Potassium amyl xanthate
- Names: Preferred IUPAC name Potassium O-pentyl carbonodithioate

Identifiers
- CAS Number: 2720-73-2;
- 3D model (JSmol): Interactive image;
- ChEMBL: ChEMBL2380741;
- ChemSpider: 16668;
- ECHA InfoCard: 100.018.481
- EC Number: 220-329-5;
- PubChem CID: 493949;
- CompTox Dashboard (EPA): DTXSID2062610 ;

Properties
- Chemical formula: C_{6}H_{11}KOS_{2}
- Molar mass: 202.37 g·mol^{−1}
- Appearance: Pale yellow or yellow powder
- Density: 1.073 g/cm3
- Solubility in water: Soluble
- Hazards: GHS labelling:
- Pictograms: GHS02: Flammable GHS07: Exclamation mark GHS09: Environmental hazard
- Signal word: Warning
- Hazard statements: H228, H302, H312, H315, H319, H335, H411
- Precautionary statements: P210, P240, P241, P261, P264, P270, P271, P273, P280, P301+P312, P302+P352, P304+P340, P305+P351+P338, P312, P321, P322, P330, P332+P313, P337+P313, P362, P363, P370+P378, P391, P403+P233, P405, P501

= Potassium amyl xanthate =

Potassium amyl xanthate (/pəˈtæsiəm ˌæmɪl ˈzænθeɪt/) is an organosulfur compound with the chemical formula CH_{3}(CH_{2})_{4}OCS_{2}K. It is a pale yellow powder with a pungent odor that is soluble in water. It is widely used in the mining industry for the separation of ores using the flotation process.
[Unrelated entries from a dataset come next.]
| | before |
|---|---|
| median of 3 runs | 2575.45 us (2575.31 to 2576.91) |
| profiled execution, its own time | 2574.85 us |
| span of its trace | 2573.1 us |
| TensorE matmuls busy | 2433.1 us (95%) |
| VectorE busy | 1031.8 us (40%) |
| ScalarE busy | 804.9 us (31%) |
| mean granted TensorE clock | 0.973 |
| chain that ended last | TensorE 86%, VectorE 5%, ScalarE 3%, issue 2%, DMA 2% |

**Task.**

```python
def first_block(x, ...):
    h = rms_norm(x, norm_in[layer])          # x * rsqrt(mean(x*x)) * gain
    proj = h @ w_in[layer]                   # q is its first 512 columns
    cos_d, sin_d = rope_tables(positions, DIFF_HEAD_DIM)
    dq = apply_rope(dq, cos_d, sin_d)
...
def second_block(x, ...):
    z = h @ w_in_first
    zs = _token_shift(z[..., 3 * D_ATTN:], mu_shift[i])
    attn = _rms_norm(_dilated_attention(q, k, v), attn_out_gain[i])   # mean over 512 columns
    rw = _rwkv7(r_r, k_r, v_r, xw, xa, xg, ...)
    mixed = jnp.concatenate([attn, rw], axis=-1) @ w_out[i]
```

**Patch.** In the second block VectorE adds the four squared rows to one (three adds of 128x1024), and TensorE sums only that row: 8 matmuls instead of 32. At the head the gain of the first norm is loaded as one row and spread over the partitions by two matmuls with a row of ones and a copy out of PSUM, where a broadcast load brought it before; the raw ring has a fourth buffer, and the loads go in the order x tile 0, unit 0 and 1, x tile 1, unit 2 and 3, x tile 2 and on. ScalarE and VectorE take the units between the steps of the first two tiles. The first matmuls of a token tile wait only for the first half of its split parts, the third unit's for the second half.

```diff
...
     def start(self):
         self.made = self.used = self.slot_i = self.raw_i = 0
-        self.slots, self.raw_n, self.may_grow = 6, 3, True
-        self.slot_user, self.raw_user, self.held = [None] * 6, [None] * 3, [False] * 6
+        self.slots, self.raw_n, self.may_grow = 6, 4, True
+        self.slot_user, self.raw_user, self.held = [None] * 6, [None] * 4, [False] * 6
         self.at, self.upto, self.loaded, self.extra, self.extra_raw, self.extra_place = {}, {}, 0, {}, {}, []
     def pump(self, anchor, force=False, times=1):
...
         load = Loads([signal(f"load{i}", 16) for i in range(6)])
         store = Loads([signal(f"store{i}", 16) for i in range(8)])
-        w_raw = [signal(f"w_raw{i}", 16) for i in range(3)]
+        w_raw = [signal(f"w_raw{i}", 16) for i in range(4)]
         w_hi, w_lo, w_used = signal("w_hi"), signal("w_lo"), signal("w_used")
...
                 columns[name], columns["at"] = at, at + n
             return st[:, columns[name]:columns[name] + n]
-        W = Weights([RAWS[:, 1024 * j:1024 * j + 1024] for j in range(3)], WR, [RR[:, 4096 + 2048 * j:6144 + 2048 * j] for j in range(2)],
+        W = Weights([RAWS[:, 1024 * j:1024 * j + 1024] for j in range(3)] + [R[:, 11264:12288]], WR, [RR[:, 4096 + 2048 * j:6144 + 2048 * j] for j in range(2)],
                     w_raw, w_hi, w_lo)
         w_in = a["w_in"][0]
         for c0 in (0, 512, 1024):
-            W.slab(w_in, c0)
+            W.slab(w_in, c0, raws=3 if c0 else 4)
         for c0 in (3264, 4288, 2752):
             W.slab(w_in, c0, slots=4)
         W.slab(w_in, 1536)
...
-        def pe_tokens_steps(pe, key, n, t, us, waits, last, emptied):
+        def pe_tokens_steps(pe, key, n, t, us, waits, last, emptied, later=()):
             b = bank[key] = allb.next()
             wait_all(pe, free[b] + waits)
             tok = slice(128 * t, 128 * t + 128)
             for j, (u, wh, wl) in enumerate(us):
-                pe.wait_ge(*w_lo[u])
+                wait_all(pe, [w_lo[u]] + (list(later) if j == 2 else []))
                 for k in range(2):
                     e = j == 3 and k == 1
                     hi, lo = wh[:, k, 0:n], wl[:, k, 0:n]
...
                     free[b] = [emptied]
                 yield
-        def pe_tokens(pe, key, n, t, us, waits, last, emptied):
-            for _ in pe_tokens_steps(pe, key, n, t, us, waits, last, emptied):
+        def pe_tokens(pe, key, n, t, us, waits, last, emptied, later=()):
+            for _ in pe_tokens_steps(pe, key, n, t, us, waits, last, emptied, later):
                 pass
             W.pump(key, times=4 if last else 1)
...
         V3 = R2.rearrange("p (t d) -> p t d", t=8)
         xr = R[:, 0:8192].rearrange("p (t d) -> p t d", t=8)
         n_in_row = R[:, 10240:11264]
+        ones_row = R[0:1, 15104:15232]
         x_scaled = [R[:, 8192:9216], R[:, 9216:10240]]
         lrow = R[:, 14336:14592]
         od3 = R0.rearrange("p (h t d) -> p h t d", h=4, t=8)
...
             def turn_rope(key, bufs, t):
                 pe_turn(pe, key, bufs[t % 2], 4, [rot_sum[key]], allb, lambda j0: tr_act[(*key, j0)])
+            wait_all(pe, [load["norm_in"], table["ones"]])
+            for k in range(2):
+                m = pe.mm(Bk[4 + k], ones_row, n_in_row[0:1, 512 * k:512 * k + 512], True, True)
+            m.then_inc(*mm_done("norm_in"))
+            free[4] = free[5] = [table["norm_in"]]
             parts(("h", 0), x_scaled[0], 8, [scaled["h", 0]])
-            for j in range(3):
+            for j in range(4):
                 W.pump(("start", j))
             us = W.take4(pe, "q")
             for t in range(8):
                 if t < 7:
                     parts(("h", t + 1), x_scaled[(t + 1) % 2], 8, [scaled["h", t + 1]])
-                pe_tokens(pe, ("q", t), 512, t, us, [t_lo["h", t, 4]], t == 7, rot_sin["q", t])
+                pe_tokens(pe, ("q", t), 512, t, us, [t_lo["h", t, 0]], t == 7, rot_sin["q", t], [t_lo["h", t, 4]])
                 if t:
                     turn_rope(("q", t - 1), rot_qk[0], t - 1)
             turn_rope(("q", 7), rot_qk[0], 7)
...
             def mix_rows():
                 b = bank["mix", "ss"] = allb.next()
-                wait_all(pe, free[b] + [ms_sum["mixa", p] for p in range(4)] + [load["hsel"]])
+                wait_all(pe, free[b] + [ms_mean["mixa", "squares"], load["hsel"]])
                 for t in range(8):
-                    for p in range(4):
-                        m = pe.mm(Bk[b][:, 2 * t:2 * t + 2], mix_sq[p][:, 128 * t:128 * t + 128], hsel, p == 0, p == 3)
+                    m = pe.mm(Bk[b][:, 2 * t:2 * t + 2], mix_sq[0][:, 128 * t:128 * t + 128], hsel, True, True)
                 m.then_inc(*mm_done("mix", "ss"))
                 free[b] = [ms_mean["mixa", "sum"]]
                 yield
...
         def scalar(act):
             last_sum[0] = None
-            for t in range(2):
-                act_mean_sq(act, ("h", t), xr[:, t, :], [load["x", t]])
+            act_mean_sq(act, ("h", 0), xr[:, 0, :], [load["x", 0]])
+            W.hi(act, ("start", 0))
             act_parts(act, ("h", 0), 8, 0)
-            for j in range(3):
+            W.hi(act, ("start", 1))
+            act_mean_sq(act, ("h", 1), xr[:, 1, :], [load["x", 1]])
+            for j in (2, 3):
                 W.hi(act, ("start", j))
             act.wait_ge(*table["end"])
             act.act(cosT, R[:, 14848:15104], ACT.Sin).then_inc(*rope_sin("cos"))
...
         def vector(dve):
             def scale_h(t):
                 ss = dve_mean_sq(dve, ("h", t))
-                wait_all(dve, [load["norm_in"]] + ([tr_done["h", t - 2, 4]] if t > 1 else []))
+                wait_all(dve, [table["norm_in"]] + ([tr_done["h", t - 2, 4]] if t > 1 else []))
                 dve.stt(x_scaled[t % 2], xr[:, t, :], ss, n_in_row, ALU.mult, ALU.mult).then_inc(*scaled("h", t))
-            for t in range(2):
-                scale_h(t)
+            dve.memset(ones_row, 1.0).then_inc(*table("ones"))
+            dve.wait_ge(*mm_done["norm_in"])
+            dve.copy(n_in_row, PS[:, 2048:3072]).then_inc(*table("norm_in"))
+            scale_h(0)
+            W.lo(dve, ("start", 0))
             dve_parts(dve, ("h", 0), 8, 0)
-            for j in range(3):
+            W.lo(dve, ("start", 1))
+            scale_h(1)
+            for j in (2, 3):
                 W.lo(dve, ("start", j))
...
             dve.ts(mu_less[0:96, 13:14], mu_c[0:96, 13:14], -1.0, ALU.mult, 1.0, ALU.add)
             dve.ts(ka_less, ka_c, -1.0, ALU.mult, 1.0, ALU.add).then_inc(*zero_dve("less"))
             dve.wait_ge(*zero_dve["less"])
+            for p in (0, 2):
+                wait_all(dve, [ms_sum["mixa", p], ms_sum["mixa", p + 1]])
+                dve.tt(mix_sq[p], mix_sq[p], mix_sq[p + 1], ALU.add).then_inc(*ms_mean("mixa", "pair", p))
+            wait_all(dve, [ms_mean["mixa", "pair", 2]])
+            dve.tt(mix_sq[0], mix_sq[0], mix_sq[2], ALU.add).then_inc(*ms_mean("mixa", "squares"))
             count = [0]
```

==Production and properties==
As typical for xanthates, potassium amyl xanthate is prepared by reacting n-amyl alcohol with carbon disulfide and potassium hydroxide.
 CH_{3}(CH_{2})_{4}OH + CS_{2} + KOH → CH_{3}(CH_{2})_{4}OCS_{2}K + H_{2}O

Potassium amyl xanthate is a pale yellow powder. Its solutions are relatively stable between pH 8 and 13 with a maximum of stability at pH 10.

==Related compounds==
- Sodium amyl xanthate is used in the separation of nickel and copper from their ores.

==Safety==
The is 90-148 mg/kg (oral, rat).

It is a biodegradable compound.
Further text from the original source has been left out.